Cloudera DataFlow key concepts

Learn about the key concepts and terms used in Cloudera DataFlow.

Catalog

The Catalog is where your flow definitions are stored and where you manage the Cloudera DataFlow flow definition lifecycle from import through versioning to deletion. The Catalog is also the place from where you can initiate new deployments.

Deployments

The Deployments view is the central monitoring component within Cloudera DataFlow showing all flow deployments across environments at a glance. For each flow deployment, you can open the Deployment Details pane, which shows you the KPIs you have defined, system metrics, as well as system events and alerts.

Deployment Manager

The Deployment Manager allows you to review and modify flow deployment parameters, settings for size and scaling, and KPI and alert definitions. It also allows you to initiate NiFi version upgrades, access the NiFi canvas of your flow deployments as well as terminate them. Click the Actions > Manage Deployment in the Deployment Details pane to access the Deployment Manager.

Environment

Cloudera DataFlow works in the context of Cloudera environments. You can enable the Cloudera DataFlow service for any supported environment you have registered with Cloudera. The enablement process creates the Kubernetes infrastructure required by Cloudera DataFlow and each environment maps to one Kubernetes cluster.

Once Cloudera DataFlow has been enabled for an environment, you can start deploying flow definitions to it.

Flow definition

A flow definition represents the data flow logic developed in Cloudera DataFlow's Flow Designer and published to the Catalog; or developed in Apache NiFi and exported by using the Download Flow Definition action on a NiFi process group or the root canvas. Flow definitions typically leverage parameterization to make the flows portable between for example development and production NiFi environments.

To run an existing NiFi data flow in Cloudera DataFlow, you have to export it as a flow definition and upload it to the Cloudera DataFlow Catalog.

Flow deployment

A flow deployment represents a NiFi cluster running on Kubernetes and executing a specific flow definition. When you initiate the flow deployment process from the Catalog, a deployment wizard helps you turn a flow definition into a flow deployment.
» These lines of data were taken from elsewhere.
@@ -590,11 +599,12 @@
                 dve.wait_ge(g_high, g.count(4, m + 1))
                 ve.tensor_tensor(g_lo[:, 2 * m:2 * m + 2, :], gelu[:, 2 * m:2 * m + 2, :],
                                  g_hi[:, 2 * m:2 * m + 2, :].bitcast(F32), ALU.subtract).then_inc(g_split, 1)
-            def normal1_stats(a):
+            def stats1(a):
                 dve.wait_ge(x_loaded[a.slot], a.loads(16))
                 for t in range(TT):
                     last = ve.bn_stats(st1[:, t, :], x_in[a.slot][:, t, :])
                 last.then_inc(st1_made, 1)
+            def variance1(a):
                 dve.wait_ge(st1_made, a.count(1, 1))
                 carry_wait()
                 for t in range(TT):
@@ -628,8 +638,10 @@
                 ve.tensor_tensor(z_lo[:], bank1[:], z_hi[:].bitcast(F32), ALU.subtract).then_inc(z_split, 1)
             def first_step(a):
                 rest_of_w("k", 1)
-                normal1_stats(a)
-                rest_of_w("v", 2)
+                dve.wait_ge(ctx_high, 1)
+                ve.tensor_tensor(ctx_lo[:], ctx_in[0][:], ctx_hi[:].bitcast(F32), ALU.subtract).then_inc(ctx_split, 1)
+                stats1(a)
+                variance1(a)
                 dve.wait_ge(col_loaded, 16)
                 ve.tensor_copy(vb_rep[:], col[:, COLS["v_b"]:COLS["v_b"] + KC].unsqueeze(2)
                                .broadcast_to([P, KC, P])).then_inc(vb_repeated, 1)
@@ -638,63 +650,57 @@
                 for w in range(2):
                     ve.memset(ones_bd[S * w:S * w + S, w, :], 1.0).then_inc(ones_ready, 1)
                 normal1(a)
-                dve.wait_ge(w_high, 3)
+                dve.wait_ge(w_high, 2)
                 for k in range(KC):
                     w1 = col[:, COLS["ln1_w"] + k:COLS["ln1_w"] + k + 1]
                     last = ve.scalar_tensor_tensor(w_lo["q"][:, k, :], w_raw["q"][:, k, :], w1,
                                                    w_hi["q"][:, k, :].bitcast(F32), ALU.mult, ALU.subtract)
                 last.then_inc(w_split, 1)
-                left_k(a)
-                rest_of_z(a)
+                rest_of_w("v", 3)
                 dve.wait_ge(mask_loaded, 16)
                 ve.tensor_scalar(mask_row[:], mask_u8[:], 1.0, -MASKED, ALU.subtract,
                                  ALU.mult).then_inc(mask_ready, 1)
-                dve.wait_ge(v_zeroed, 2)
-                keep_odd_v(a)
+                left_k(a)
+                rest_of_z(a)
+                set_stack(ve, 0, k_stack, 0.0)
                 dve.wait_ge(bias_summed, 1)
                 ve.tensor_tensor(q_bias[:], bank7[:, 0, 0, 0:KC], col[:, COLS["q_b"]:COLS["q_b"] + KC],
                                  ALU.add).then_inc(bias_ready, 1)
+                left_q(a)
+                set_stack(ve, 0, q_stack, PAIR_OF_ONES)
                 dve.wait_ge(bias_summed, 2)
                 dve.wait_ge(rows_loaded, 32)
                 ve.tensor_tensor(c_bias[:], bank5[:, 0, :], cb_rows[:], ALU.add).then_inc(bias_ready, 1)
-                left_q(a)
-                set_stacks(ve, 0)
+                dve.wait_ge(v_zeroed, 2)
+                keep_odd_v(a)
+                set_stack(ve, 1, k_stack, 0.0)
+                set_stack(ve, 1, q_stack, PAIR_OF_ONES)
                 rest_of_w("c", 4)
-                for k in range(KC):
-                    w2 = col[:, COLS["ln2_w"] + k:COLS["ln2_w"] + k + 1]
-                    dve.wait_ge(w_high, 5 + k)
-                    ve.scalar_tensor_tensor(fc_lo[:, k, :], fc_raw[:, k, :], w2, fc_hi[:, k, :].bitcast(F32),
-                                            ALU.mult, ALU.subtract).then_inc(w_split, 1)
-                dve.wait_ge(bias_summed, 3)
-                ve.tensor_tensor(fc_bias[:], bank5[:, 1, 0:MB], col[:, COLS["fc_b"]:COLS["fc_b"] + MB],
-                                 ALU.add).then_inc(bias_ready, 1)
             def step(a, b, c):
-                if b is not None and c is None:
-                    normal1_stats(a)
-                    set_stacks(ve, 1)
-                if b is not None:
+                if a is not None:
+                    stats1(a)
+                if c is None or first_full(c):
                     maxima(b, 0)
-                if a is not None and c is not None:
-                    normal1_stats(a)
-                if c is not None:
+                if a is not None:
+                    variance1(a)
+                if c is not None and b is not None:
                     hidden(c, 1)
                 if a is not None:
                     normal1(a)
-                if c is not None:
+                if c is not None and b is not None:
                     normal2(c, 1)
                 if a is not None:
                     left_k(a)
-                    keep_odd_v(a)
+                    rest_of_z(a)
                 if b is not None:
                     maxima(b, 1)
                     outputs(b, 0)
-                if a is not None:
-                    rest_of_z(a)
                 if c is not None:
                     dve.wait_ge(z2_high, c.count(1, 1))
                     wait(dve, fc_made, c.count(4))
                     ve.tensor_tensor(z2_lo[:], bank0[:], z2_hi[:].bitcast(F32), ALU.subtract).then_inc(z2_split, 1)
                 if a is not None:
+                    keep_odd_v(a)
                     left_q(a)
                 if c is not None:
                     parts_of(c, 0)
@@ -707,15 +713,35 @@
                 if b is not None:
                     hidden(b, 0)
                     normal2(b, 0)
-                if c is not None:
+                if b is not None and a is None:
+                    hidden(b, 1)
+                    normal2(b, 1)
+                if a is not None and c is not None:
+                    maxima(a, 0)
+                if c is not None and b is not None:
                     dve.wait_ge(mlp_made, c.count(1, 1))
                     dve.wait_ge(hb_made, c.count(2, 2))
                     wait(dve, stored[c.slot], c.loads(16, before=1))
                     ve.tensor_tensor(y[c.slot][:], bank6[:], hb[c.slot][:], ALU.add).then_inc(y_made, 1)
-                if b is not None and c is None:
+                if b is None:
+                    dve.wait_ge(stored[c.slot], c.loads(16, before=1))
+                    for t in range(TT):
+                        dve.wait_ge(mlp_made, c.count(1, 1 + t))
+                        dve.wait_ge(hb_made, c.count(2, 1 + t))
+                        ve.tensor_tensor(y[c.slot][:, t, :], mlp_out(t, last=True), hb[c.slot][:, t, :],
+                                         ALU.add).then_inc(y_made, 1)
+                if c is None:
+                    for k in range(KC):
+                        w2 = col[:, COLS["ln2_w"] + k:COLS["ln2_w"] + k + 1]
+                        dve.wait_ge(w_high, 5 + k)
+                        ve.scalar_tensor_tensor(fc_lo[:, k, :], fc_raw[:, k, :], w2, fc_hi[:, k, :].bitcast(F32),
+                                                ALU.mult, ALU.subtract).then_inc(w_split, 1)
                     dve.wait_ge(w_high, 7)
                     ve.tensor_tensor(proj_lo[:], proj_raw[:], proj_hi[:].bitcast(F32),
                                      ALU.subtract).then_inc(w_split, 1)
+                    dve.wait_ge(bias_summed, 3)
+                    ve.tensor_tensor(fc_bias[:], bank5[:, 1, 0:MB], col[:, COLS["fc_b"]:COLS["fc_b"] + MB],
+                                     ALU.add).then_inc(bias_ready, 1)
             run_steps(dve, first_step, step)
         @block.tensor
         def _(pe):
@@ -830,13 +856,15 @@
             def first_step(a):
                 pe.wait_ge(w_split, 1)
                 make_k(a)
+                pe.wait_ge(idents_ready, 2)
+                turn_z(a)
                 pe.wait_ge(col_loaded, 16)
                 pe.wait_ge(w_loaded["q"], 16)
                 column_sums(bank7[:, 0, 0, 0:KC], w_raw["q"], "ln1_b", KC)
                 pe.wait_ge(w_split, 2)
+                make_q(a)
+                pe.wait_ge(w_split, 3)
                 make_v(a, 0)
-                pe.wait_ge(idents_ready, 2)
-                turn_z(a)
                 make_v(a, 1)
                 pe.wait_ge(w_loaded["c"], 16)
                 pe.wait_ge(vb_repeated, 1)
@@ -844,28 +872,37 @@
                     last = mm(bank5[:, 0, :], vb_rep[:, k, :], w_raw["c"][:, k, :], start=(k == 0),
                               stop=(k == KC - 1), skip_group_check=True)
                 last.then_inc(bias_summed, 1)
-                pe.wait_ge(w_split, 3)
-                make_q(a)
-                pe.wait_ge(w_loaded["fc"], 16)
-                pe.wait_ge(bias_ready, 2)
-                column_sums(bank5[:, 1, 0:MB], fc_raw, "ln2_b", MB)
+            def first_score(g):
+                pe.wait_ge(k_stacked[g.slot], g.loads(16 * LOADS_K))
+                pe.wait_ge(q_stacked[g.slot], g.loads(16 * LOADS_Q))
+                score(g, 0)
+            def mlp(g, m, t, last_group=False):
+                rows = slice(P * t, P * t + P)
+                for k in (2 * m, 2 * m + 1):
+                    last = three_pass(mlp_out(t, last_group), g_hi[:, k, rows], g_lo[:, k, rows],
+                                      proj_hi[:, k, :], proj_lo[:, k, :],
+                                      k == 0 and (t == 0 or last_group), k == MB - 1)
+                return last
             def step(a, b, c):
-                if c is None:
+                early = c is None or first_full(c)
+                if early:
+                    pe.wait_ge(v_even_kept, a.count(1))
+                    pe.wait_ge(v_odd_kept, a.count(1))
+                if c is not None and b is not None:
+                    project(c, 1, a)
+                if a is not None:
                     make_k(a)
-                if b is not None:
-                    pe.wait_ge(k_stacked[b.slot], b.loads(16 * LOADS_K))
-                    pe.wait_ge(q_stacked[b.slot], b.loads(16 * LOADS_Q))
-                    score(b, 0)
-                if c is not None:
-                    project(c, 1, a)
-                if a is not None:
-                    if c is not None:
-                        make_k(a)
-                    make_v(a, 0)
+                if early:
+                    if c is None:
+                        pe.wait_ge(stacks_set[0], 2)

When using the wizard, specify your environment, provide configuration parameters, auto-scaling settings and KPI definitions for your flow deployment.

Function

A function is a flow that is uploaded into the Cloudera DataFlow Catalog and that can be run in serverless mode by serverless cloud provider services.

KPI

Apache NiFi has multiple metrics to monitor the different statistics of the system such as memory usage, CPU usage, data flow statistics, and so on. Key Performance Indicators (KPIs) are representations of those metrics for a NiFi component in Cloudera DataFlow. They provide a critical monitoring tool for a real-time view into your data flow performance.

NiFi node

In a flow deployment, a NiFi node is a pod provisioned in the underlying Kubernetes (K8s) cluster. It does not directly relate to a Virtual Machine (VM) of the underlying K8s cluster.
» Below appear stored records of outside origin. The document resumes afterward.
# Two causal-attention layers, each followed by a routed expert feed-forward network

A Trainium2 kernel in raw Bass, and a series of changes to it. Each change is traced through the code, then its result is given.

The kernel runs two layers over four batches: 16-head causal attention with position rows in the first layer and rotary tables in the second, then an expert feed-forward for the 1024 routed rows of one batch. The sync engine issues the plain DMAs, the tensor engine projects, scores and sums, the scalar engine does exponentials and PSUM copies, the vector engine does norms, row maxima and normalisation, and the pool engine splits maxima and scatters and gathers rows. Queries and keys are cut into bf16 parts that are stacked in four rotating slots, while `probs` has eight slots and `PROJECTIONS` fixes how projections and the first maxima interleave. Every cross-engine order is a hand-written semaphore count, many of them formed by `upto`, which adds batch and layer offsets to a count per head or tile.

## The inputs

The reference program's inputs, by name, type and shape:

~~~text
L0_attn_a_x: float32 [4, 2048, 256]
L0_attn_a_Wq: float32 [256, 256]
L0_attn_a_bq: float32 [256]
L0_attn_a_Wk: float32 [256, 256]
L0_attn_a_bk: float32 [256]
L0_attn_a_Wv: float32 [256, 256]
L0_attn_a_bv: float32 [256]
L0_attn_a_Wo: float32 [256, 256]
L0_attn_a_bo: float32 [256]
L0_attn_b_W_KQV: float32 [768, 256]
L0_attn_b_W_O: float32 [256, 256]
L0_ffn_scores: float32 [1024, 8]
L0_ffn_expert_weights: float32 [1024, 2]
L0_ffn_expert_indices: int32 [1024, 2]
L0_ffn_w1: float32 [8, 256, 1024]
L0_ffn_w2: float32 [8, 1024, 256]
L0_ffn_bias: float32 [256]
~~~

You specify the allowed number of VMs in the K8s cluster when you configure the minimum and maximum number of K8s nodes, and autoscaling, while enabling Cloudera DataFlow for a Cloudera environment.

You specify the allowed number of NiFi nodes during flow deployment. These nodes are then provisioned in the K8s cluster on one or several VMs, depending on resource allocation. Auto-scaling of the NiFi nodes of a deployment may or may not trigger the auto-scaling of the underlying K8s cluster, if configured and depending on the current resources allocation.

Parameter group

A parameter group is a set of shared parameters that can be reused within the project it is currently assigned to. Using shared parameter groups facilitates flow development and flow deployment.

Project

A Project is a container for a set of Cloudera DataFlow resources that restricts visibility of resources associated with it.

ReadyFlow

A ReadyFlow is a predefined, out-of-the-box data flow which can be immediately deployed by providing a small set of required parameters.

ReadyFlow Gallery

The ReadyFlow Gallery is where you find all available ReadyFlows. To use a ReadyFlow, you need to add it from the ReadyFlow Gallery to the Catalog and then use it to create a flow deployment.

Resource

Flow deployments, flow drafts, parameter groups, inbound connections, custom NAR configs, and custom Python configs are collectively called resources in Cloudera DataFlow. You can view and manage them from the Resources view.

Workspace

The Workspace view displays all resources within an Environment, making it easier to switch between them and managing them.